Primary care and Implementing the Long-Term Plan
David Segal, Manager
The Long-Term Plan is arguably the biggest set of changes since the Lansley reforms.
The Westminster Health Forum Keynote Seminar: Primary care in England and Implementing the NHS Long Term Plan was an opportunity to investigate what the Long-Term Plan means for primary care.
Opening the day Raj Patel MBE (Deputy Medical Director of Primary Care, NHSE) recognised both the ever-growing pressures on primary care, and important recent changes, focussing on the introduction of Primary Care Networks (PCNs).
It was clear that successful PCNs will depend, not on watertight theory, but on how they are implemented and on system support.
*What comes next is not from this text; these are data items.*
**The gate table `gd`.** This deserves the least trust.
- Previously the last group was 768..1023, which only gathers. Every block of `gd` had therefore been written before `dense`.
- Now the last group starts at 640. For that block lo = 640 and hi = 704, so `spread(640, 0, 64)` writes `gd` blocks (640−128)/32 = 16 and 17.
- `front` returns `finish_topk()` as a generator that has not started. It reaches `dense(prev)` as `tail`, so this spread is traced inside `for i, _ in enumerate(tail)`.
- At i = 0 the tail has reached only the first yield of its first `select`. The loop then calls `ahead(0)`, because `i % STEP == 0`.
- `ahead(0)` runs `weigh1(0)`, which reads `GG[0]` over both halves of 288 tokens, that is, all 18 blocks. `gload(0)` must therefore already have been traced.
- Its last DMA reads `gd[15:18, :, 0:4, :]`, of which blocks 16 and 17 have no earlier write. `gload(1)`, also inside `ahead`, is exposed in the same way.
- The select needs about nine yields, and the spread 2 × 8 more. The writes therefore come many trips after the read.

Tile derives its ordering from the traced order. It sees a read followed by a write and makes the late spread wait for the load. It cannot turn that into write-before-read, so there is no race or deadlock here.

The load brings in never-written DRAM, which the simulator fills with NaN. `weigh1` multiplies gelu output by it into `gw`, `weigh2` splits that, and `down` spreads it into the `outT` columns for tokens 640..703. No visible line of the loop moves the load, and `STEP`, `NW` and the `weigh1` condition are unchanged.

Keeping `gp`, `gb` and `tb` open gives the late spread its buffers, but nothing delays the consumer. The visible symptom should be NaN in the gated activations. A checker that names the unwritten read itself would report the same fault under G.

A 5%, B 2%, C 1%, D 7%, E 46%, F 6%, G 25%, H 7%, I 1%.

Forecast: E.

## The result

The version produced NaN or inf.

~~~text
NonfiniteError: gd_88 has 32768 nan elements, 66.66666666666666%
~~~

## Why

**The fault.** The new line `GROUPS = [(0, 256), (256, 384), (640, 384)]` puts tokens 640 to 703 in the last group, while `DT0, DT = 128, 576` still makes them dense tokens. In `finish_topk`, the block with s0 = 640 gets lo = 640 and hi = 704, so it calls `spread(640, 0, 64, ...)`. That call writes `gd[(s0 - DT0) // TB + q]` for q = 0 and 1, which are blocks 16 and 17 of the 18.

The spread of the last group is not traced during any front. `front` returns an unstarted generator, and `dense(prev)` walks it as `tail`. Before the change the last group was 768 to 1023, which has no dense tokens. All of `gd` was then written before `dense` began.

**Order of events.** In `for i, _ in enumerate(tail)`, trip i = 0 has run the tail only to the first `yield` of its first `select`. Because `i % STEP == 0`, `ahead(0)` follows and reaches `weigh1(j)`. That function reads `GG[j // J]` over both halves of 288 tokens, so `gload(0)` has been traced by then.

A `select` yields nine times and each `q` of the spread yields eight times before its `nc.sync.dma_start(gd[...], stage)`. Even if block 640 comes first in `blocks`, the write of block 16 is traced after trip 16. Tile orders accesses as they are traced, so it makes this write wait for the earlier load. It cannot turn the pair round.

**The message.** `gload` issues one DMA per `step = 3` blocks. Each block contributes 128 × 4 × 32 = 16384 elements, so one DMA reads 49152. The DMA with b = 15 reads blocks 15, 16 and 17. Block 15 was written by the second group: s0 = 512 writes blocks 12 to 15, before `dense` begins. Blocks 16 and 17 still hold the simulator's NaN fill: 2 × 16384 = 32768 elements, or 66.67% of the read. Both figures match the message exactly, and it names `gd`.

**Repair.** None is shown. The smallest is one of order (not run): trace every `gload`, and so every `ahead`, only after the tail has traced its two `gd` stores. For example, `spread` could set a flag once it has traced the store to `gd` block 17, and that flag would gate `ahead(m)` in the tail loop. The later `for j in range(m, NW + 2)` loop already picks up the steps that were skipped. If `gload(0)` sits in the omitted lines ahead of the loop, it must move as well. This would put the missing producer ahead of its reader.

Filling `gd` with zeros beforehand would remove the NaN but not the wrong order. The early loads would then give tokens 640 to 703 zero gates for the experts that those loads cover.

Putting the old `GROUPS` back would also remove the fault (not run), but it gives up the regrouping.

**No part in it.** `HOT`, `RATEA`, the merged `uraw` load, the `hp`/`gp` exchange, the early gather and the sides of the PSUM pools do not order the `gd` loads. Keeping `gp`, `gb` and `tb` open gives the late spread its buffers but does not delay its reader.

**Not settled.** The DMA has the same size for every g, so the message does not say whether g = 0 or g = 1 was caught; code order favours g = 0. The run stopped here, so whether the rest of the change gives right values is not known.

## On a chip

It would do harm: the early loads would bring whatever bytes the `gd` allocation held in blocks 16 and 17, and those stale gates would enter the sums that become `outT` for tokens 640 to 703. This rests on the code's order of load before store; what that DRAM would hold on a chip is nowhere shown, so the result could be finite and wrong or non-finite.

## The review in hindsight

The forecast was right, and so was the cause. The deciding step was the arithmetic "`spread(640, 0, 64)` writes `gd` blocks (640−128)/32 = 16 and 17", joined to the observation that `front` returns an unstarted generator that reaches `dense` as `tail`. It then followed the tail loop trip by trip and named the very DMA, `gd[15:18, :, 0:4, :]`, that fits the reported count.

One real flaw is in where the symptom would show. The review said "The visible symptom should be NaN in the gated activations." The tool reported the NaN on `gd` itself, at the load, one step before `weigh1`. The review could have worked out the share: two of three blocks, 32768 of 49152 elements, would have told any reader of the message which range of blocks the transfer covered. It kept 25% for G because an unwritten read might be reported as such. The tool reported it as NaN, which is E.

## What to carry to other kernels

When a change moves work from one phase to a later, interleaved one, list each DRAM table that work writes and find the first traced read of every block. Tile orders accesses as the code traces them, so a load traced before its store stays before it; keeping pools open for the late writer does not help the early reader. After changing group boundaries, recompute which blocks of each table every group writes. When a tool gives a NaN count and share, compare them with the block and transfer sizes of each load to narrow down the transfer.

Here is my take on the key factors identified by the seminar that are needed to implement a successful PCN:
1. Over-analysing the ‘30,000 – 50,000’ population figure is a waste of energy. The evidence shows us that collaboration at a scale in this ball park allows systems to deliver practical and sustainable personalisation. Some PCNs may operate on larger scales (e.g. 100,000 – 120,000) to avoid unpicking existing collaboration. These changes are not aimed at achieving efficiency or uniformity due to this ‘magic number’. They are instead intended to enable collaboration in a system delivering care that is tailored to the local population’s needs.
2. We must think wider than GPs. Currently GPs lead much of PCN thought leadership. There is therefore a danger that PCNs are viewed as purely General Practice collaborations. This would be a mistake as the opportunity to deliver holistic personalised care around a population must include all relevant services and community assets. This vision was clearly articulated by Steve Holland from the Norfolk and Waverley STP, where they are already building Primary Care Networks supported by a broad set of health, care and wider wellbeing services.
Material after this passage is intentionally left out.